-- Opening Marker --

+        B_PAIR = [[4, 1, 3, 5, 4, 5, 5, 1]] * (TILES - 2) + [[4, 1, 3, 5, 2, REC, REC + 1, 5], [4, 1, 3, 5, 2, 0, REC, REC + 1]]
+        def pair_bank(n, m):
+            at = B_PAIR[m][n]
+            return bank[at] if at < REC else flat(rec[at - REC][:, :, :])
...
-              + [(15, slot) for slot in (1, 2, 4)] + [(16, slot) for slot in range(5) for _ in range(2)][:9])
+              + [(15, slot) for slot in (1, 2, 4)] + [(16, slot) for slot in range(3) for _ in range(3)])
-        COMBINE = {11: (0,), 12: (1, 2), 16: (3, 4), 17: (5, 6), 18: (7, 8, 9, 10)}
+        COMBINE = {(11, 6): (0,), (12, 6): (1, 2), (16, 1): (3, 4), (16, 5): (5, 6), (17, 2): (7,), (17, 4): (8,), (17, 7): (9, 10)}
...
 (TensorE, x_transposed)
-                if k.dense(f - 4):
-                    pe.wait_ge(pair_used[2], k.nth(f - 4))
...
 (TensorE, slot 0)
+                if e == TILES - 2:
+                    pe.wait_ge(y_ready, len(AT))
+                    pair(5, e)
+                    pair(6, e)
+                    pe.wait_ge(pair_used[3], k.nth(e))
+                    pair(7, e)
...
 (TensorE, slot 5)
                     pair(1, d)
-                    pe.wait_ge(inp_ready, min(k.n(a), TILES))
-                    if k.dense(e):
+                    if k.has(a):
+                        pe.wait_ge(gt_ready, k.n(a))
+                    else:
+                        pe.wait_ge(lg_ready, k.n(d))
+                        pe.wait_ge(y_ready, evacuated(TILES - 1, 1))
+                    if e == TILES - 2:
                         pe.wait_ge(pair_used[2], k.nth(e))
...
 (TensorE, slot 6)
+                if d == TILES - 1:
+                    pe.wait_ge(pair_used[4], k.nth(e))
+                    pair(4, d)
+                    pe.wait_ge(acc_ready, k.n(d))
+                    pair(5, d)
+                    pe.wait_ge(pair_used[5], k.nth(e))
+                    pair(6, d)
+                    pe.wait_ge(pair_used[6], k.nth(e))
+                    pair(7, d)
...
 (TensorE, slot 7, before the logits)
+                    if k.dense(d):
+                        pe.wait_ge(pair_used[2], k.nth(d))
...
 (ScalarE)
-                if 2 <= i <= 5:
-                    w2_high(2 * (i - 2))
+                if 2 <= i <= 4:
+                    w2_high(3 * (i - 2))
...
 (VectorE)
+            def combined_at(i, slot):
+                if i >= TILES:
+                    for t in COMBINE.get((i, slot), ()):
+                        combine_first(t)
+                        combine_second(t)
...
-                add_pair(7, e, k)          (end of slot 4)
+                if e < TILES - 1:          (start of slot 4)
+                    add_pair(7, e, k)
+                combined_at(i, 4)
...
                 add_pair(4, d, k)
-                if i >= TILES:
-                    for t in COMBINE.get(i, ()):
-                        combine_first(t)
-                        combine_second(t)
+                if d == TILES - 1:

-- Closing Marker --
-- Opening Marker --

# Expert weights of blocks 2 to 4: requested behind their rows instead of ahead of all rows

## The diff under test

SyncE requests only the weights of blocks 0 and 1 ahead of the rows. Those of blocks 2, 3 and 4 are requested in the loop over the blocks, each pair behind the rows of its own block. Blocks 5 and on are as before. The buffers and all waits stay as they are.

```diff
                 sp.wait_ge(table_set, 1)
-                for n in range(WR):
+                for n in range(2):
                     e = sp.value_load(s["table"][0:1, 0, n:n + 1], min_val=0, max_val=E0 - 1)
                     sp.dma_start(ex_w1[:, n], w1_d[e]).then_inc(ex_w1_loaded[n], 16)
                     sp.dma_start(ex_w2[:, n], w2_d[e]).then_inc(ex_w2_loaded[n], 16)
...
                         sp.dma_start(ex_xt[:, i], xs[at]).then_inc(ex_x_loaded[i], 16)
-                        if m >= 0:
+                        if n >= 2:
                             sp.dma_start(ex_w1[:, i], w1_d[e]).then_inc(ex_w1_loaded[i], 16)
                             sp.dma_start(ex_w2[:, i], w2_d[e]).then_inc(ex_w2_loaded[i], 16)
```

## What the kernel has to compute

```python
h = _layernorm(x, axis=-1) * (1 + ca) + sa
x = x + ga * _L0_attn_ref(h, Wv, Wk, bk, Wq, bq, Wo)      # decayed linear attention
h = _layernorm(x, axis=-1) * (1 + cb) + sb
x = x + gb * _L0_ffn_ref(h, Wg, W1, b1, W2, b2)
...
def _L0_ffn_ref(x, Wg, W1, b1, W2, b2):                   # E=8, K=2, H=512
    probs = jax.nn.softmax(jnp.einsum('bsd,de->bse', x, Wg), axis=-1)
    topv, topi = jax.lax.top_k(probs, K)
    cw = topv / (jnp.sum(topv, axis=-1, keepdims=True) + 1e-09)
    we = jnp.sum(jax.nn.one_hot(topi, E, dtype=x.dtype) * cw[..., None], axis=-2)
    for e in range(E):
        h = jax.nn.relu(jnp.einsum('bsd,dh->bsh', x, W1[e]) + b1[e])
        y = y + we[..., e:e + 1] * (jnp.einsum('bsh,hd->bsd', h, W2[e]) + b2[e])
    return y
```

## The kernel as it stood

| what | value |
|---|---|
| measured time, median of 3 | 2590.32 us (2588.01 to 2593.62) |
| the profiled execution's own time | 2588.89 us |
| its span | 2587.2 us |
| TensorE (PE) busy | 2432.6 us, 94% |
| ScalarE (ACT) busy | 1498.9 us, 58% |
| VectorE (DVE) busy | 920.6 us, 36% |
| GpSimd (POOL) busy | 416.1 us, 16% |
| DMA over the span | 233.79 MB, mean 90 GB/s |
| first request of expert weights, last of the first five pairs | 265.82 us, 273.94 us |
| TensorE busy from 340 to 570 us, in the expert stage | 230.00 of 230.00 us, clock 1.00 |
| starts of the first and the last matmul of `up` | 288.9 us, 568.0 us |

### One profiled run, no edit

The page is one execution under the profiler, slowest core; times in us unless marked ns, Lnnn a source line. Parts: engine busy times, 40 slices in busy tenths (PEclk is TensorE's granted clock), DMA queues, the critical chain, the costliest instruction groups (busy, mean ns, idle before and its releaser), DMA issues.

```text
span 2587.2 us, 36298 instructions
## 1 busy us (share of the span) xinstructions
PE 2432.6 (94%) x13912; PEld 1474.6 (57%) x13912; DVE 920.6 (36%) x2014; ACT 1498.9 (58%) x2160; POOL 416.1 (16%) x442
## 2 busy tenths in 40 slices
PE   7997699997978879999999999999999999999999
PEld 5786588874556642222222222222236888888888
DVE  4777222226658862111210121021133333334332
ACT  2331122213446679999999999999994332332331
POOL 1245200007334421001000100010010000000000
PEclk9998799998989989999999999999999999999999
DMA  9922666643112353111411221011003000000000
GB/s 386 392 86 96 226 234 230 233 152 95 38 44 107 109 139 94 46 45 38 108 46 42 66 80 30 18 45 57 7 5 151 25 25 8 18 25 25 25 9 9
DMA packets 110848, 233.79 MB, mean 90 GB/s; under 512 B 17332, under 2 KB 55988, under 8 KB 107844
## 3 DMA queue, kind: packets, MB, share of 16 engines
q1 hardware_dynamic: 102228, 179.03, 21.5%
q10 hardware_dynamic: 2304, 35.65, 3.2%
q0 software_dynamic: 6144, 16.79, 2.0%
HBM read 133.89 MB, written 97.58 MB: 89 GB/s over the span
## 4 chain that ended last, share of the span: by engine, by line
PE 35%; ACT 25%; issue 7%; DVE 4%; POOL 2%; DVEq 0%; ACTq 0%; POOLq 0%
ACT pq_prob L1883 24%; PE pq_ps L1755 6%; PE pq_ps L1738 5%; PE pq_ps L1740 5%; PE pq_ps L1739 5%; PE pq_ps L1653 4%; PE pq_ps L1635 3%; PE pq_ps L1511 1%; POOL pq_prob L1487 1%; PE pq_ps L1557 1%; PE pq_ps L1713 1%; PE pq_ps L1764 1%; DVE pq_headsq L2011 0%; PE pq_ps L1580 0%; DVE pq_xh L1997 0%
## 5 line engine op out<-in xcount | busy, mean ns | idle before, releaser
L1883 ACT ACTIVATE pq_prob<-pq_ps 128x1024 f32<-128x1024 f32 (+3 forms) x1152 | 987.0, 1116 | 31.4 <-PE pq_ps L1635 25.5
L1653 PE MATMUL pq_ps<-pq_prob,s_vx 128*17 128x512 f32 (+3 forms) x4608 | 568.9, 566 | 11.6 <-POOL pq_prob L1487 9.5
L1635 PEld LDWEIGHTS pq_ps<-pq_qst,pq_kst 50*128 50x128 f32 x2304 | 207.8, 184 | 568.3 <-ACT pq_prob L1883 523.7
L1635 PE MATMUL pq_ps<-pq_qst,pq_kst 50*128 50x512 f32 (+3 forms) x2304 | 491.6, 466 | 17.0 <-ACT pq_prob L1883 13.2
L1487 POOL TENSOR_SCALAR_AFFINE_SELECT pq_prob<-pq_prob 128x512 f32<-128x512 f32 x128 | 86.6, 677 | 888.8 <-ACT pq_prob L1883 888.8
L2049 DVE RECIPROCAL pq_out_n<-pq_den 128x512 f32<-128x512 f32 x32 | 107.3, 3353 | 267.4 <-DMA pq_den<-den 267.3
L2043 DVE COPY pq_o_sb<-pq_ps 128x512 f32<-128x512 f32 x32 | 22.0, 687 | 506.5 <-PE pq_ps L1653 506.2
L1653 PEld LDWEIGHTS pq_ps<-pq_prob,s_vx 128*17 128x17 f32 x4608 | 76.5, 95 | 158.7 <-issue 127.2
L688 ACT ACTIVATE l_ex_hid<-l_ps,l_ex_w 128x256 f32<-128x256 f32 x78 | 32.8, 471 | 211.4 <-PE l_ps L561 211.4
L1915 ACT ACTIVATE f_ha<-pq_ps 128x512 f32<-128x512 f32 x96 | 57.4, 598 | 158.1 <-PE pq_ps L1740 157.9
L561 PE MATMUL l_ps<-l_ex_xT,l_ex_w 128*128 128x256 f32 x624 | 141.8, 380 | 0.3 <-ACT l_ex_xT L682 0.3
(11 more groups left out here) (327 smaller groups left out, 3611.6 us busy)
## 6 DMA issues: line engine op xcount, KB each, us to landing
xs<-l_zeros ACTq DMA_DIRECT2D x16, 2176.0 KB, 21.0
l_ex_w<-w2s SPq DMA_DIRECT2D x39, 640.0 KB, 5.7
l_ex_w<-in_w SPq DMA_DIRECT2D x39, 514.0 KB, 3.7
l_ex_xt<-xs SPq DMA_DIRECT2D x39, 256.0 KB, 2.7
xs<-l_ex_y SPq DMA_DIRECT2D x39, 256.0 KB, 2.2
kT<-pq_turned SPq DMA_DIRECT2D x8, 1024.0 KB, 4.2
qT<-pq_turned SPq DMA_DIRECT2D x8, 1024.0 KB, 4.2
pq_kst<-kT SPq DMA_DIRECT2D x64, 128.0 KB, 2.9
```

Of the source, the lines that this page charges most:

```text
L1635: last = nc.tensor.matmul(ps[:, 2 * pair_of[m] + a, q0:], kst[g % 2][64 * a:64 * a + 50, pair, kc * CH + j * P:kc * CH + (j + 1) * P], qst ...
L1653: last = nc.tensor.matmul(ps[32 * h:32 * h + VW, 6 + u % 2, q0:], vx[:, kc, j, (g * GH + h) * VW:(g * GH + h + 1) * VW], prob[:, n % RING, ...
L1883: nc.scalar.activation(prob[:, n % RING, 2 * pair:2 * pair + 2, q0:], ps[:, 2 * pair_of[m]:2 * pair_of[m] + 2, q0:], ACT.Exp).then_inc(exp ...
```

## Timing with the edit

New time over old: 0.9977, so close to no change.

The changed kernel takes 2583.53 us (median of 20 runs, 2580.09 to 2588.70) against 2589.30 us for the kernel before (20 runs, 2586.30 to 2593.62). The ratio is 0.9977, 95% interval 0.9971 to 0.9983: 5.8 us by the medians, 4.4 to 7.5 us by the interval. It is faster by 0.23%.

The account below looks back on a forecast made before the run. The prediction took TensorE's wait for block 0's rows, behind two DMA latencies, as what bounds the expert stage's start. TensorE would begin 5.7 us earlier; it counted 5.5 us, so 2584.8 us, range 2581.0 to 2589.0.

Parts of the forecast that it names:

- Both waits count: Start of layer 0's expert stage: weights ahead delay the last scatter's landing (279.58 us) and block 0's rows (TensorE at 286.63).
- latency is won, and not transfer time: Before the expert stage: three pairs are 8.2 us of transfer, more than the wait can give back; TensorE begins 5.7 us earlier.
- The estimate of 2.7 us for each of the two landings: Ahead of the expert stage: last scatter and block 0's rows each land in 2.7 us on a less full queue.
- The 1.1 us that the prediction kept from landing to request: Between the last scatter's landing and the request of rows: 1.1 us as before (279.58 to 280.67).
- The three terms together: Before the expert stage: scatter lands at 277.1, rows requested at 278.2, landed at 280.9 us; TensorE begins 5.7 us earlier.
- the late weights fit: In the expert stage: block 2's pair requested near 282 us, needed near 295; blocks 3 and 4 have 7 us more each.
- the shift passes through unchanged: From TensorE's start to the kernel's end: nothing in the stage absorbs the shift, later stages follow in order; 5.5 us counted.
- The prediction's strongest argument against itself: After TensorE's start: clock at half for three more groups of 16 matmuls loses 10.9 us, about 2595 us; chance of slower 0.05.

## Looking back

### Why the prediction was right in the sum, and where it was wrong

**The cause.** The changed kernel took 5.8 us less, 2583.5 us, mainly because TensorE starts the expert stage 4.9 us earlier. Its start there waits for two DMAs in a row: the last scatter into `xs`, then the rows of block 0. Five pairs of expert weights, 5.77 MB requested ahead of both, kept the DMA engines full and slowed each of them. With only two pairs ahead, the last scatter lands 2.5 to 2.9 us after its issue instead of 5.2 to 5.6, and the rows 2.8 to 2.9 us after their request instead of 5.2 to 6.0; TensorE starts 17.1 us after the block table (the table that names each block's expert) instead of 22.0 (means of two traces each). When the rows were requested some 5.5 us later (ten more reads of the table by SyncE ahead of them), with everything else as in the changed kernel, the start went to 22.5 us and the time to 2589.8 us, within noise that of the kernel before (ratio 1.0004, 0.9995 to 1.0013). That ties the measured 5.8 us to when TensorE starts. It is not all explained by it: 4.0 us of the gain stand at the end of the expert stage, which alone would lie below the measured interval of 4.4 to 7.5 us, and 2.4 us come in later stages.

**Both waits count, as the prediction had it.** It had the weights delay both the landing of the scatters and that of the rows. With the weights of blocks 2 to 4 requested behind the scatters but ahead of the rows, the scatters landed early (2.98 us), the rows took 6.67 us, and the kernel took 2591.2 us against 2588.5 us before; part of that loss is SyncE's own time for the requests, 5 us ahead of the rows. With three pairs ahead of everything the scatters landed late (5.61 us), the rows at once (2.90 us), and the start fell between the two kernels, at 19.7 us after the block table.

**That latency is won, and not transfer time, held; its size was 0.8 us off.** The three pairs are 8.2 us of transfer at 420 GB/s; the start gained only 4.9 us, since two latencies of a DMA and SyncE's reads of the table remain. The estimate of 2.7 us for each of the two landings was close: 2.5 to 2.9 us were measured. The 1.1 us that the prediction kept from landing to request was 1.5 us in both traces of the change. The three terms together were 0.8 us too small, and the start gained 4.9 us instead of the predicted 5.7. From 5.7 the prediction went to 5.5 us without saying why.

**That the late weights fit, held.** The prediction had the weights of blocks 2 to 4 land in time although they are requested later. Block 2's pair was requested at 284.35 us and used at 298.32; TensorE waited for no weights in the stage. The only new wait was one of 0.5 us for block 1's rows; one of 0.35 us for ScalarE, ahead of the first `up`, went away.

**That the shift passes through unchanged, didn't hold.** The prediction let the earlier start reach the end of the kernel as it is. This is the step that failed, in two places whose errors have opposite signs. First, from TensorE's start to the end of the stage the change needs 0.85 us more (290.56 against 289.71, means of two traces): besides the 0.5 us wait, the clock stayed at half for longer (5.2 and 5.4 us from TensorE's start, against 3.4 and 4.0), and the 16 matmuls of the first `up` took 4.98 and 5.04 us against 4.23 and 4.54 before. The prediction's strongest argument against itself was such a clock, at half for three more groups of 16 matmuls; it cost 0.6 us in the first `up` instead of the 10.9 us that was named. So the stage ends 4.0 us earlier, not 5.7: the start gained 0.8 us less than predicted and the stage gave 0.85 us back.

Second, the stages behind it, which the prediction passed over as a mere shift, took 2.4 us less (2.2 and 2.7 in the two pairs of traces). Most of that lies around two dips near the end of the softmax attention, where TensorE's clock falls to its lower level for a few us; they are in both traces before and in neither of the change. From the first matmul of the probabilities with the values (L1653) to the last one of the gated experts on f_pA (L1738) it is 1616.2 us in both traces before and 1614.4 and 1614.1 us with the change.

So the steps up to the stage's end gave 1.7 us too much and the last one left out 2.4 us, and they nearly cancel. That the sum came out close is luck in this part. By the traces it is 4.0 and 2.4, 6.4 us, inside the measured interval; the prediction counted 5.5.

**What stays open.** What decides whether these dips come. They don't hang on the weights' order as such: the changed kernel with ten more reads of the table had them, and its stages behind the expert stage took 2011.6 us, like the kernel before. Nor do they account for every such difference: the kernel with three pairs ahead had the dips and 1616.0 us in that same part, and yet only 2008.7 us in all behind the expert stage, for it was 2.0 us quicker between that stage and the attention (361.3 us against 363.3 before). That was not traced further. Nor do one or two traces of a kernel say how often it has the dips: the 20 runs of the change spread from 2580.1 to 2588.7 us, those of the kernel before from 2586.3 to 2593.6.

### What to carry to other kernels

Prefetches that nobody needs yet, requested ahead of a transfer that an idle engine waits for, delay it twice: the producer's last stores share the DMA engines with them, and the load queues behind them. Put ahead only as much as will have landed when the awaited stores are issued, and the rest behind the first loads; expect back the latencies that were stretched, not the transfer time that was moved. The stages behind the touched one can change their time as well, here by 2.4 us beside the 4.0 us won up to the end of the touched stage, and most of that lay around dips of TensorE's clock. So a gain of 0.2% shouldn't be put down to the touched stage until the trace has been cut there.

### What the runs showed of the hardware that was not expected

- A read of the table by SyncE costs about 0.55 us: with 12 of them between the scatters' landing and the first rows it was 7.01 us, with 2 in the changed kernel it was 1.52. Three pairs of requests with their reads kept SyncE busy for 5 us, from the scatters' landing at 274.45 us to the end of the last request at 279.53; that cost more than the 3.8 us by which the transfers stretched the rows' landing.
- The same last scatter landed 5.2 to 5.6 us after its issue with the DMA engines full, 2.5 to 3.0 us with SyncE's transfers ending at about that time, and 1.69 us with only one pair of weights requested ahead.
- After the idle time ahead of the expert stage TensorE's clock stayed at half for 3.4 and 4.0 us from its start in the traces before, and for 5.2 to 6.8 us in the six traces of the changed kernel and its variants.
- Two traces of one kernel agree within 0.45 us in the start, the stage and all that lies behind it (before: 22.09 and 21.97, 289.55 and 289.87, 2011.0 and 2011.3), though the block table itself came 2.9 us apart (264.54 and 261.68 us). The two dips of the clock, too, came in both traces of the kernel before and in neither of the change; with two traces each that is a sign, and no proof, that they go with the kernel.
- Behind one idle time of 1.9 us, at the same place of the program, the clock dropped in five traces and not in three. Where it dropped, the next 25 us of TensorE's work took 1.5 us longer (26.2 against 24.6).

-- Closing Marker --

* **PROBLEM DETAILS**:
Report the number of lines above holding "xcount", and only that.

* **ANSWER SECTION**:
2